Marine alga extracts show potential in tackling infections and skin cancer

By Will Chu

- Last updated on GMT

Bicheng Fan in the lab. Photo: Johanna Silber
Bicheng Fan in the lab. Photo: Johanna Silber

Related tags algal Cancer extracts

Researchers may have discovered new, bioactive components from seaweed that along with its fungal symbiont could prove useful against infectious bacteria or skin cancer.

In two studies describing the work, the team found the brown alga Fucus vesiculosus​ (bladder wrack) inhibits the bacterium Methicillin-resistant Staphylococcus aureus​ (MRSA), which causes hospital infections.

In a further discovery, the symbiotic fungi Pyrenochaetopsis sp​ from bladder wrack was also found to kill melanoma-type skin cancer cells with low cytotoxicity.

“In nature, bladder wrack is often under strong pressure from fouling and biofilm formation by millions of microorganisms found in seawater,” ​says professor Dr Deniz Tasdemir, head of the Marine Natural Product Chemistry research unit at GEOMAR Centre for Marine Biotechnology (GEOMAR-Biotech).

“Therefore, membrane-bound compounds, as we identified in this study, are of high ecological importance for self-protection of the alga. Such molecules, which perform a critical function in natural space, often display related activities against human pathogens.

“Since bladder wrack is an edible seaweed, such activities make it an attractive candidate not only as a source of drugs, but also for food supplements or food protection”, ​says Professor Tasdemir. “Next, we will be investigating the application potential of bladder wrack in food industry.”

Bioactive Molecular Networking

In the first study, the team from GEOMAR-Biotech, employed an automated, computer-based approach that used bioactivity screenings on the subextracts of Baltic F. vesiculosus.

Dubbed the ‘Bioactive Molecular Networking’ (BMN) concept, the technique also used in silico​ dereplication tools to identify the compounds responsible for antimicrobial activity.

The first antimicrobial cluster identified by BMN was galactolipids, specifically the isolation of six monogalactosyldiacylglycerol (MGDG) derivatives (1–6) and one digalactosyldiacylglycerol (DGDG, 7).

The team discovered that MGDGs 5 and 6 and the DGDG 7 exhibited activity against Staphylococcus aureus.

Further analysis identified phlorotannins as a second compound class exhibiting high bioactivity. Here, phlorethol-type phlorotannins showed high correlations with antimicrobial activity based on the BMN approach, and two phlorotannins (8–9) were isolated.

“Algorithm-based bioinformatics strategies and machine learning tools have enabled us to map the massive metabolome of brown alga and predict molecular clusters responsible for their antibiotic activity,”​ says Dr Larissa Büdenbender, study author and former postdoctoral fellow at GEOMAR Helmholtz Centre for Ocean Research Kiel.

“The classical discovery approach from extraction to characterization of bioactive ingredients of the alga would normally take 3-4 years. These automated tools helped us to accelerate the targeted discovery of new natural antibiotics down to some months,”​ adds professor Tasdemir.

Fungi, which also live in symbiosis on the surfaces and inside of seaweed, are also considered promising sources of new drug discovery and development.

Potent fungal extract

This theory forms the basis of the second study in which the fungal extract Pyrenochaetopsis sp. FVE-001​ was selected for an in-depth chemical analysis.

Lead study author Bicheng Fan, a PhD student of professor Tasdemir, also used computer-aided automated approaches to isolate special molecules with a rare chemical scaffold.

Fan and the team isolated three new decalinoylspirotetramic acid derivatives, pyrenosetins A–C (1–3) and the known decalin tetramic acid phomasetin (4).

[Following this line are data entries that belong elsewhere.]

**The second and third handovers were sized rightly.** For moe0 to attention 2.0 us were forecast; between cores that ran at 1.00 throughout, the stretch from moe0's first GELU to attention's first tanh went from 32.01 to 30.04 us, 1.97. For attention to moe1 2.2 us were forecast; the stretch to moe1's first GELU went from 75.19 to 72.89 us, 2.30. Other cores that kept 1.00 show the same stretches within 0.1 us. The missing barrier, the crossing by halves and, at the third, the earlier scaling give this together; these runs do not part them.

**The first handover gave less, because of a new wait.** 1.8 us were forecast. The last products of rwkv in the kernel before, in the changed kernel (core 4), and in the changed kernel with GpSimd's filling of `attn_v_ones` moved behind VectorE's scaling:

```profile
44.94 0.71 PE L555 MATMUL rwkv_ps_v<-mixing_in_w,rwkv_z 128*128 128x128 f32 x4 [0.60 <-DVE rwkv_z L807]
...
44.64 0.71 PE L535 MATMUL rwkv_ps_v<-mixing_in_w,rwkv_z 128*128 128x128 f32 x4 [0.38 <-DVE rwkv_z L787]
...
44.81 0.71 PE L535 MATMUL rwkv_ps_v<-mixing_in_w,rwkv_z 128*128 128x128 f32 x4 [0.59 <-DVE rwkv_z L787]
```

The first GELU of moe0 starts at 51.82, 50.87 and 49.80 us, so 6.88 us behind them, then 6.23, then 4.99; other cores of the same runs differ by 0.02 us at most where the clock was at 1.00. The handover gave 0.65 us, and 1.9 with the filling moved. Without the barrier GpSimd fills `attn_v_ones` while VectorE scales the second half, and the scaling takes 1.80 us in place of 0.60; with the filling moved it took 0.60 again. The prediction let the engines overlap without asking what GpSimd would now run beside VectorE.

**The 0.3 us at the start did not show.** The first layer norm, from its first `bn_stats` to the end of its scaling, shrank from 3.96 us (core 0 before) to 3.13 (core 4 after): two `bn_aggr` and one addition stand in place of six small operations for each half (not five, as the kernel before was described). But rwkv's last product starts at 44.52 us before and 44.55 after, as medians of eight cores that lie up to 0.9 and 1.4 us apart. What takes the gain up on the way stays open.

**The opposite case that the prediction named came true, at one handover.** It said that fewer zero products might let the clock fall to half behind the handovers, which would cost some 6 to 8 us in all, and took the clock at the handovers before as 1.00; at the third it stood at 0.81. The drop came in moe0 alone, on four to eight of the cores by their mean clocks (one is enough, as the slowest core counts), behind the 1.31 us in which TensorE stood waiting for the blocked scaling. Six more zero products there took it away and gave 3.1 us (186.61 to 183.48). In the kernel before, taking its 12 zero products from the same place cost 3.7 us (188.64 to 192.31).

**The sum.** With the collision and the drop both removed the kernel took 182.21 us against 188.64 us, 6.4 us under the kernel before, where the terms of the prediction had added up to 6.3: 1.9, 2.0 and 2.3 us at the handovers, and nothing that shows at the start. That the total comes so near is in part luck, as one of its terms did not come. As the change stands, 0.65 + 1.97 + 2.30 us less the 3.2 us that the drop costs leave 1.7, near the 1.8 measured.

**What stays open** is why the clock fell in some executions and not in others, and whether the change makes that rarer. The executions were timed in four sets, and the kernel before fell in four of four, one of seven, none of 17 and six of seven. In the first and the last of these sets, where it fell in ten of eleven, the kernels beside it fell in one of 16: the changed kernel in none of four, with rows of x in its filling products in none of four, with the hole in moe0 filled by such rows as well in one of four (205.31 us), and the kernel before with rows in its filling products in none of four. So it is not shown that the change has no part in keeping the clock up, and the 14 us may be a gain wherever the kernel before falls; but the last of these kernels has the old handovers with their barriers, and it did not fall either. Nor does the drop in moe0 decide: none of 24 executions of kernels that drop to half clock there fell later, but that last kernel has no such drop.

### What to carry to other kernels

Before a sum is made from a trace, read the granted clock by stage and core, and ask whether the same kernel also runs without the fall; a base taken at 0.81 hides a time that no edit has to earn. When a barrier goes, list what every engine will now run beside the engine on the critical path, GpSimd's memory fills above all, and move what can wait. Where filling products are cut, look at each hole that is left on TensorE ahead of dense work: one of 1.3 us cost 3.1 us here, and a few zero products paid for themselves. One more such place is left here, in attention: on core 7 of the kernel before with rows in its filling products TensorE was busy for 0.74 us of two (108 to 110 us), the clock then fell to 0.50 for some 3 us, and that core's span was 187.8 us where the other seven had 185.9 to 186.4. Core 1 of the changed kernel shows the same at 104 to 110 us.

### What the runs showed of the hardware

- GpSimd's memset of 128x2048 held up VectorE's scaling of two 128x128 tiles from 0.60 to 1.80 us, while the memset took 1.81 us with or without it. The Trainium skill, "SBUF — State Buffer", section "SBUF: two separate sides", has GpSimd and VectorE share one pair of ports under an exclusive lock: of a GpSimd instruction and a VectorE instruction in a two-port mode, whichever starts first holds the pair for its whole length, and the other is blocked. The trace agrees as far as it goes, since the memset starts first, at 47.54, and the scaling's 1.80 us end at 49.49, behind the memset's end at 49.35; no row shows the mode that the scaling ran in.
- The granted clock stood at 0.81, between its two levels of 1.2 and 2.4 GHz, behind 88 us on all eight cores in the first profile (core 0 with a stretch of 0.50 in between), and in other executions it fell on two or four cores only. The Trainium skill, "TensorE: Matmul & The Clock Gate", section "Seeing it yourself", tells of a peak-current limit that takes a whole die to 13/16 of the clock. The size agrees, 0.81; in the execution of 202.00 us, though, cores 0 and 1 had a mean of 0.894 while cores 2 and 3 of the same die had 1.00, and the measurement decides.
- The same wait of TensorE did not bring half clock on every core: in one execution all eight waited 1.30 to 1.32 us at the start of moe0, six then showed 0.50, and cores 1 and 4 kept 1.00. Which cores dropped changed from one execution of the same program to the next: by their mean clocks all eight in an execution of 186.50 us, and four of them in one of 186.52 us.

Findings revealed that compounds 1 and 2 exhibited high anticancer activity against a malignant melanoma cell line (A-375).

According to professor Tasdemir, “Fungi, which we isolated from bladder wrack and fermented in optimized laboratory conditions, are an established source of natural anti-cancer agents.

“We have found several novel natural products here, which we named as pyrenosetins A and B, that have a high potential for fighting skin cancer.”

“Access to the revolutionary genomics, metabolomics, bioinformatics and machine learning tools will enable new and rapid discovery of marine compounds, and more rational and efficient use for subsequent drug development with industrial partners”, the ​professor concludes.

Source: MDPI

Published online: doi:10.3390/md18060311

“Bioactive Molecular Networking for Mapping the Antimicrobial Constituents of the Baltic Brown Alga Fucus vesiculosus.”

Authors: Larissa Buedenbender et al.

Source: MDPI

Published online: doi:10.3390/md18010047

“Pyrenosetins A–C, New Decalinoylspirotetramic Acid Derivatives Isolated by Bioactivity-Based Molecular Networking from the Seaweed-Derived Fungus Pyrenochaetopsis sp. FVE-001.”